The heap invariant throughout is the 0-indexed min-heap property: heap[k] <= heap[2*k+1] and heap[k] <= heap[2*k+2] for all valid k.

Map

Lines	Symbol	Role	gopy
1-40	includes, `_heapq_state`	Module headers and per-interpreter state.	`module/heapq/module.go:state`
40-160	`_siftdown`, `_siftdown_max`	Bubble a node up toward the root until the heap invariant is satisfied. Used by `heappush`.	`module/heapq/module.go:siftDown`
160-290	`_siftup`, `_siftup_max`	Push a node down toward the leaves by swapping with the smaller child until the invariant holds. Used by `heappop` and `heapify`.	`module/heapq/module.go:siftUp`
290-360	`heappush`, `heappop`, `heapreplace`	Core heap operations: append+sift-up, move-last+sift-down, replace-root+sift-down.	`module/heapq/module.go:HeapPush`, `HeapPop`, `HeapReplace`
360-440	`_heappushpop`, `heappushpop`, `heapify`	Combined push/pop shortcut and Floyd's O(n) construction.	`module/heapq/module.go:HeapPushPop`, `Heapify`
440-500	`_heapqmethods`, `_heapqmodule`, `PyInit__heapq`	Method table, module definition, and entry point.	`module/heapq/module.go:Module`

Reading

`_siftdown` and `_siftup` algorithms (lines 40 to 290)

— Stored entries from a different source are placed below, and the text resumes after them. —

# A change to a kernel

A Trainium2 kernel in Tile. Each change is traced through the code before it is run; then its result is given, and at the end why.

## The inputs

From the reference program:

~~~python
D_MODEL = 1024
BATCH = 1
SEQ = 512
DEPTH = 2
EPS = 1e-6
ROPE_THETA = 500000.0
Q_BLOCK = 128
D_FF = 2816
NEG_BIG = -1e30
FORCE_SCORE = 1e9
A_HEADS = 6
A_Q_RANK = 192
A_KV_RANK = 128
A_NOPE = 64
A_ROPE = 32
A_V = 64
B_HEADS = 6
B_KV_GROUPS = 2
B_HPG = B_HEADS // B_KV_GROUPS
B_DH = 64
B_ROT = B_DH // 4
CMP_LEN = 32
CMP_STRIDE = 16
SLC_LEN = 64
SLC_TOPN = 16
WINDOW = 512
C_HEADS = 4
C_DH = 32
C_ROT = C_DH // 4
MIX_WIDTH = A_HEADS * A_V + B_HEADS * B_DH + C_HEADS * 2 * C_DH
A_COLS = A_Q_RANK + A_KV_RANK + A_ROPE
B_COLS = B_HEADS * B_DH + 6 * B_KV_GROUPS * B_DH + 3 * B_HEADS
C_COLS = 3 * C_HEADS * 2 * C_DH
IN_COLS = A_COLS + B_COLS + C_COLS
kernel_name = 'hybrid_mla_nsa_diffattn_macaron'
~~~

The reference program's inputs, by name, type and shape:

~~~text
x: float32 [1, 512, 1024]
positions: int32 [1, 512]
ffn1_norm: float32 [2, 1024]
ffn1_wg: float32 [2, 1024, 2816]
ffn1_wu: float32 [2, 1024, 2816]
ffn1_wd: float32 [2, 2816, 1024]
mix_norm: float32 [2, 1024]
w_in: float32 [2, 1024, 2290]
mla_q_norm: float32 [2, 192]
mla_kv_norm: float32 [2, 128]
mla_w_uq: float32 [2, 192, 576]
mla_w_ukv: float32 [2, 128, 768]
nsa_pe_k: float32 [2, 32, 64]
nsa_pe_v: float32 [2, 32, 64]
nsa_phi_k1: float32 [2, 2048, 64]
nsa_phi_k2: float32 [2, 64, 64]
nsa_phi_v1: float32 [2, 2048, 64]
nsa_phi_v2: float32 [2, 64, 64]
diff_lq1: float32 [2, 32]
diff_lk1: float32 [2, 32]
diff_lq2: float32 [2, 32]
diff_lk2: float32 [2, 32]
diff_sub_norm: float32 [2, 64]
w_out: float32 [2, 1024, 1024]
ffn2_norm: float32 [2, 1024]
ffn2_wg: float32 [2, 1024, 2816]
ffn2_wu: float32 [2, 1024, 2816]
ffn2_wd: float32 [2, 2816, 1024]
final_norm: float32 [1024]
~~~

cpython 3.14 @ ab2d84fe1023/Modules/_heapqmodule.c#L40-290

CPython names these functions in a way that can be confusing. From the perspective of the heap list, "sift down" means moving an element toward index 0 (up the tree), and "sift up" means moving an element toward higher indices (down the tree):

static int
_siftdown(PyListObject *heap, Py_ssize_t startpos, Py_ssize_t pos)
{
    /* Bubble heap[pos] toward the root until heap[parent] <= heap[pos]. */
    while (pos > startpos) {
        Py_ssize_t parentpos = (pos - 1) >> 1;  /* (pos-1) / 2 */
        PyObject *parent = PyList_GET_ITEM(heap, parentpos);
        PyObject *newitem = PyList_GET_ITEM(heap, pos);
        int cmp = PyObject_RichCompareBool(newitem, parent, Py_LT);
        if (cmp < 0) return -1;
        if (cmp == 0) break;        /* invariant satisfied */
        /* Swap child with parent. */
        PyList_SET_ITEM(heap, parentpos, newitem);
        PyList_SET_ITEM(heap, pos, parent);
        pos = parentpos;
    }
    return 0;
}

_siftup is the mirror: starting at pos, it repeatedly finds the smaller of the two children, swaps the node down to that child's position, and continues until a leaf is reached. It then calls _siftdown on the final position to handle the case where the displaced element is smaller than its new parent:

static int
_siftup(PyListObject *heap, Py_ssize_t pos)
{
    Py_ssize_t endpos = PyList_GET_SIZE(heap);
    Py_ssize_t startpos = pos;
    Py_ssize_t childpos = 2*pos + 1;   /* left child */

    while (childpos < endpos) {
        Py_ssize_t rightpos = childpos + 1;
        if (rightpos < endpos) {
            int cmp = PyObject_RichCompareBool(
                PyList_GET_ITEM(heap, rightpos),
                PyList_GET_ITEM(heap, childpos), Py_LT);
            if (cmp < 0) return -1;
            if (cmp > 0) childpos = rightpos;  /* right child is smaller */
        }
        /* Move smaller child up to pos. */
        PyList_SET_ITEM(heap, pos, PyList_GET_ITEM(heap, childpos));
        pos = childpos;
        childpos = 2*pos + 1;
    }
    PyList_SET_ITEM(heap, pos, PyList_GET_ITEM(heap, startpos));
    return _siftdown(heap, startpos, pos);
}

The _max variants (_siftdown_max, _siftup_max) flip the comparison to Py_GT, implementing a max-heap used internally by nlargest.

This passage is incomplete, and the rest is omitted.